BEIJING (Reuters) – China’s export growth held up well in March, although analysts say the momentum could soon peter out with the world’s second-largest economy set to slow sharply due to the Ukraine war and domestic COVID-19 lockdowns.
Imports, on the other hand, unexpectedly fell as domestic consumption weakened amid widespread lockdowns to stop the spread of record COVID cases.
Outbound shipments rose 14.7% in March from a year earlier, official data showed on Wednesday, beating analyst expectations for a 13% rise, but slowed from a 16.3% gain in January-February period.
Imports fell 0.1%, marking the first decline since August 2020, compared with a 15.5% gain in the first two months of the year. Analysts had forecast an 8% increase.
China’s strong trade performance seen over the past two years is set to slow this year as other countries emerged out of COVID lockdowns and higher energy prices and global logistics disruptions caused by Russia’s war in Ukraine squeezes exporters.

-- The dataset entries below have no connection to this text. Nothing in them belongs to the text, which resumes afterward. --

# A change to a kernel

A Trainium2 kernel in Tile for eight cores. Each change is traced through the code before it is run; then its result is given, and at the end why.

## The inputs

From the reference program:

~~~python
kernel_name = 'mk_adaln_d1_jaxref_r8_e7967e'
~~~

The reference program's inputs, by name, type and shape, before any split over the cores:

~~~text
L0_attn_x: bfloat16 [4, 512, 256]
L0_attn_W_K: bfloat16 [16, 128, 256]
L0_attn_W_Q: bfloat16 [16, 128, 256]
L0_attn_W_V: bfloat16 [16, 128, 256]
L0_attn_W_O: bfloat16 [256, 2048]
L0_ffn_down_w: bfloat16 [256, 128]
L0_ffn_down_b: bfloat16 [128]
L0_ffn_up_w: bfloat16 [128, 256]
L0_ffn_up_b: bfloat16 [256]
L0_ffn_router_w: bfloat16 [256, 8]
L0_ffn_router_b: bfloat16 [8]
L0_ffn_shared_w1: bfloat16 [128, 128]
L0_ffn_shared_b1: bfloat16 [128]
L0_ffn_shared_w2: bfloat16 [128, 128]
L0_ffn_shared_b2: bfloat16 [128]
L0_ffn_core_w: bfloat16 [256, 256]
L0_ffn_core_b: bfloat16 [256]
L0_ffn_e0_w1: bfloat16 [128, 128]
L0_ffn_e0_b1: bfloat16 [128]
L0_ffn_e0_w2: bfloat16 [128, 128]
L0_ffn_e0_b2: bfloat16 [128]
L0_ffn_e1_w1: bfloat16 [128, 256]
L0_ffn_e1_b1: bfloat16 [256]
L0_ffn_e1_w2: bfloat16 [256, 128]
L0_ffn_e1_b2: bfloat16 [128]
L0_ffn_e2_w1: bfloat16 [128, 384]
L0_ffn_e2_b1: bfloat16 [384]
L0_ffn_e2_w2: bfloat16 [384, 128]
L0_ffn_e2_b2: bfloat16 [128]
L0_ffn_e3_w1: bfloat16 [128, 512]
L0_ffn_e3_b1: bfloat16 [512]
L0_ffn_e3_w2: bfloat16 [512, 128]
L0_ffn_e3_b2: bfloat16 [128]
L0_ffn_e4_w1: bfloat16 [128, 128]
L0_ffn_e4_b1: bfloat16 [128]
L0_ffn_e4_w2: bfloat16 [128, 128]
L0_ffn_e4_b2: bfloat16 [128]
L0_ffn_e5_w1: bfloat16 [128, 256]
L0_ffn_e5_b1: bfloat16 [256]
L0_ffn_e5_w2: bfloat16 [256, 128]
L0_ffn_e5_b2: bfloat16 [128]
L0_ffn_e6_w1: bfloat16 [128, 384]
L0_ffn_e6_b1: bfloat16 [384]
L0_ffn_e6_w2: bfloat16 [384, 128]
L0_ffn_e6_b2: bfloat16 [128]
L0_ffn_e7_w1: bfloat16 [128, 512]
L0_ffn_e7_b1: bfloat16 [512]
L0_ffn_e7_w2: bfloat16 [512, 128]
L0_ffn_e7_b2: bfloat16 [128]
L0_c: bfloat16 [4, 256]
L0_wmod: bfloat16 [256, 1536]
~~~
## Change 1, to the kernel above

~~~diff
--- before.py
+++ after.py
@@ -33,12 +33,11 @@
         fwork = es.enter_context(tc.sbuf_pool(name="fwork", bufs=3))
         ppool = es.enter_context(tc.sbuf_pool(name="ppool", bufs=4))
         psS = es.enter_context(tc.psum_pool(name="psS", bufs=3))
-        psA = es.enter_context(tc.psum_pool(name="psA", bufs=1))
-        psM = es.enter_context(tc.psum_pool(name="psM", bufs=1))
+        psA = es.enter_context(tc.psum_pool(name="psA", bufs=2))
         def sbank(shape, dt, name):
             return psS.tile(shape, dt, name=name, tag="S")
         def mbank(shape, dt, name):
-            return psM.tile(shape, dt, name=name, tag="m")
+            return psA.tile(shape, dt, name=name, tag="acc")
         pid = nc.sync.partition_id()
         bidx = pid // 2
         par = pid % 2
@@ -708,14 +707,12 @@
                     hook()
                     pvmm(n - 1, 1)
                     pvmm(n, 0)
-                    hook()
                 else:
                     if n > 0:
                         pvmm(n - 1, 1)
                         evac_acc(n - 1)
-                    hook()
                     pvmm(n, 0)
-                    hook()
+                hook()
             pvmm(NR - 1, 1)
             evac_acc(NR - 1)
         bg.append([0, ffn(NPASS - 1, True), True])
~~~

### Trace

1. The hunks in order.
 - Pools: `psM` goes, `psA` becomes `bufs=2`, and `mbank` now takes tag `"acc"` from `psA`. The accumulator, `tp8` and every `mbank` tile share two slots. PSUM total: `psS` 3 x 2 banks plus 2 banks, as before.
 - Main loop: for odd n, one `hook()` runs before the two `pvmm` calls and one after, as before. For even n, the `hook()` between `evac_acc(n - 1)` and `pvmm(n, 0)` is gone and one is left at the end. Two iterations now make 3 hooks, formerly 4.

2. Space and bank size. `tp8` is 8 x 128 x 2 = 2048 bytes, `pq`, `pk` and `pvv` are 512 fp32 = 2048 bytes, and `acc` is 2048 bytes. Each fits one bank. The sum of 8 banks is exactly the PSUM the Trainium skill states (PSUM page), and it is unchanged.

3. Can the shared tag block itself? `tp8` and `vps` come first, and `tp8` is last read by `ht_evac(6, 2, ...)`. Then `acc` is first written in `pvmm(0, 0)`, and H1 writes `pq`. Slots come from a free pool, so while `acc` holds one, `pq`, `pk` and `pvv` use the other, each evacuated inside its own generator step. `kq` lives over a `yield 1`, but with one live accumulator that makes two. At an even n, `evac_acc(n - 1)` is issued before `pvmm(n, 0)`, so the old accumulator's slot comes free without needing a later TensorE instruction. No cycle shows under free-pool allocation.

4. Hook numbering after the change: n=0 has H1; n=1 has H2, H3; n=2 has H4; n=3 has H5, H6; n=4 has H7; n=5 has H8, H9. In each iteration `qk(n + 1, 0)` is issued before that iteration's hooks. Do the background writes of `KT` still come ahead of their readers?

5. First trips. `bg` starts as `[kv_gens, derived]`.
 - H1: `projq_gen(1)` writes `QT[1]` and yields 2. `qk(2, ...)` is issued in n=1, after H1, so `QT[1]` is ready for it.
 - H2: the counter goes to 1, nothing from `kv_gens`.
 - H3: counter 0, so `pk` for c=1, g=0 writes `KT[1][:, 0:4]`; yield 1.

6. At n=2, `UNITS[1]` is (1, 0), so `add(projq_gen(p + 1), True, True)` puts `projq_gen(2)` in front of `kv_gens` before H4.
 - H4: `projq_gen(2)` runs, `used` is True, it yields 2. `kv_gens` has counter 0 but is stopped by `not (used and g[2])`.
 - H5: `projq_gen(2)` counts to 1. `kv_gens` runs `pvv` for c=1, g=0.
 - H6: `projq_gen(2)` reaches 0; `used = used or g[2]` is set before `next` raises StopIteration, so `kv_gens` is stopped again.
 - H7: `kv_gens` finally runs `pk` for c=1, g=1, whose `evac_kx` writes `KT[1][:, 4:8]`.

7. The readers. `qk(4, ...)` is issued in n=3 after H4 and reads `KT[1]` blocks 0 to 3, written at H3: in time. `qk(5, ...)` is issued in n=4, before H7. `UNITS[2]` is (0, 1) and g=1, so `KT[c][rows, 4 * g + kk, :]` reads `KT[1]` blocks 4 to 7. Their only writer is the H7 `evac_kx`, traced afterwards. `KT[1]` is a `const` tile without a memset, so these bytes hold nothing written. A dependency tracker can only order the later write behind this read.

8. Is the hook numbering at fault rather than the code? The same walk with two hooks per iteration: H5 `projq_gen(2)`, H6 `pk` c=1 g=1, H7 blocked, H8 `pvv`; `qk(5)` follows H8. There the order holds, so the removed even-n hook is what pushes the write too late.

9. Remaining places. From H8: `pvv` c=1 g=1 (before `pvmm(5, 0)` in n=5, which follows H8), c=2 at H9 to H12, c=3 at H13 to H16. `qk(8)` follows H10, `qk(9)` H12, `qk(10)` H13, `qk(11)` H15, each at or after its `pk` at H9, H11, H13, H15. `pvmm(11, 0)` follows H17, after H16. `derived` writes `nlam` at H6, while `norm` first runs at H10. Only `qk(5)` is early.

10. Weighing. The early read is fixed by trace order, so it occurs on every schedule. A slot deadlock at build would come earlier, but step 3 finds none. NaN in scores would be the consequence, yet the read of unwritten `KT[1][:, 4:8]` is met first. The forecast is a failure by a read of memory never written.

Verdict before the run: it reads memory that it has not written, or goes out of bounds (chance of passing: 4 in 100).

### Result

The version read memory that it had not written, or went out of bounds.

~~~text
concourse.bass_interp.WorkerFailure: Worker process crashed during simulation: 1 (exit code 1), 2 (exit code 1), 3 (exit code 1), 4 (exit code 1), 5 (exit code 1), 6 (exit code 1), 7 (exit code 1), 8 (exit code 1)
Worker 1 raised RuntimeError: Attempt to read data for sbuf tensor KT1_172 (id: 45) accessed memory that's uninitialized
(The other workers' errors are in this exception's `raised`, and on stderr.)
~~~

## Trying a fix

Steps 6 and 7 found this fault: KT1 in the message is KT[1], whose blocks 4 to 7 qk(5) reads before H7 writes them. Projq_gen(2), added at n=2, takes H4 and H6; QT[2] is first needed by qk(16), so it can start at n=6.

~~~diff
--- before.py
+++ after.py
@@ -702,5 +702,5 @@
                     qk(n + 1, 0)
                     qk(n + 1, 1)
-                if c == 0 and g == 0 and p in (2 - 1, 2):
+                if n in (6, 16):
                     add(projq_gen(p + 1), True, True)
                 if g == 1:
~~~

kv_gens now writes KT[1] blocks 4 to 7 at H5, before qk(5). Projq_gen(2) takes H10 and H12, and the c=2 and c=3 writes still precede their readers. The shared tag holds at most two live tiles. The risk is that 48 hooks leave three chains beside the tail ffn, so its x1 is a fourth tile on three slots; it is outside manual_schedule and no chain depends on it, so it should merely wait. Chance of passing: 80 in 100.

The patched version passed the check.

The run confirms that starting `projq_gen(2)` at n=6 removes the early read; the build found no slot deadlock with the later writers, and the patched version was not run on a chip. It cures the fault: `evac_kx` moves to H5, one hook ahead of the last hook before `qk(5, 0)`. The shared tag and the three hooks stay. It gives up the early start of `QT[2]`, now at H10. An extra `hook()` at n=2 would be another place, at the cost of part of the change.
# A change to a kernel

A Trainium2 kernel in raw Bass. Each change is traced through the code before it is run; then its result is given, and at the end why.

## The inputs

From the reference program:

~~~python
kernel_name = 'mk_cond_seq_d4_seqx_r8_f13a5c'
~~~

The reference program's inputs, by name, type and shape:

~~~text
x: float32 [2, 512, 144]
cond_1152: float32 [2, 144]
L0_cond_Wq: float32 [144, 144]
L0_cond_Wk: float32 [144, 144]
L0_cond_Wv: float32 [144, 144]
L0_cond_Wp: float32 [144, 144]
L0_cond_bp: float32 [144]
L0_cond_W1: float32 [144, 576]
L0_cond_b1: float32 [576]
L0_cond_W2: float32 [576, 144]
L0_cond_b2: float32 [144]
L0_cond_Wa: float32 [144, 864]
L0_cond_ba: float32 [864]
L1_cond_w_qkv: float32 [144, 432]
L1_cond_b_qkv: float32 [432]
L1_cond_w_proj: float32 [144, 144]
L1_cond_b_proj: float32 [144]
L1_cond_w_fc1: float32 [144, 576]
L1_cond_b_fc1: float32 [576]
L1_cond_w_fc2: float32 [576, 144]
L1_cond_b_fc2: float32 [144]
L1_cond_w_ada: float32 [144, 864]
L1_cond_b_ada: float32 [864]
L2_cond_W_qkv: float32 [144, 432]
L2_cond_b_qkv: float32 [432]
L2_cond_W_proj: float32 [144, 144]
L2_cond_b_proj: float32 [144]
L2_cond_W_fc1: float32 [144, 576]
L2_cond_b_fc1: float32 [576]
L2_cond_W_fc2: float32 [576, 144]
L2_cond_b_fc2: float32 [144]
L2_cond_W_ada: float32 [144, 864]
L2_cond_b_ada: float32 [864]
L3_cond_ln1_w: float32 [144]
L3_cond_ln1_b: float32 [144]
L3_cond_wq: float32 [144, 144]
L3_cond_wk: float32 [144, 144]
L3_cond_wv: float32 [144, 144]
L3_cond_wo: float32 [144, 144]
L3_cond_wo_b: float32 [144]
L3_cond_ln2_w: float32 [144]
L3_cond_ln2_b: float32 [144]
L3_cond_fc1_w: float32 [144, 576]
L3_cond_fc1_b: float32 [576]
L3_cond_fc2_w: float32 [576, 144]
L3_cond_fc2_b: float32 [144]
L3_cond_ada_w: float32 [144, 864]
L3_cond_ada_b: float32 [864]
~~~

Factory activity in March fell as the declines in export order accelerated, manufacturing surveys showed, with firms reporting clients cancelled or suspended orders due to the uncertainties about the Ukraine war.
Qi Yong, general manager at a consumer electronics distributor Shenzhen Muchen Technology Co, told Reuters that export orders from their European clients fell 20% in March from a year ago, although outbound shipments for North America remained brisk.
Qi said this was due to “the war-induced weak purchasing power and risks of economic slowdowns in European economies,” adding that “exporters with exposure to the bloc may continue to feel the pinch.”
China posted a trade surplus of $47.38 billion in March, more than double the forecast $22.4. The country reported a $115.95 billion surplus in January-February.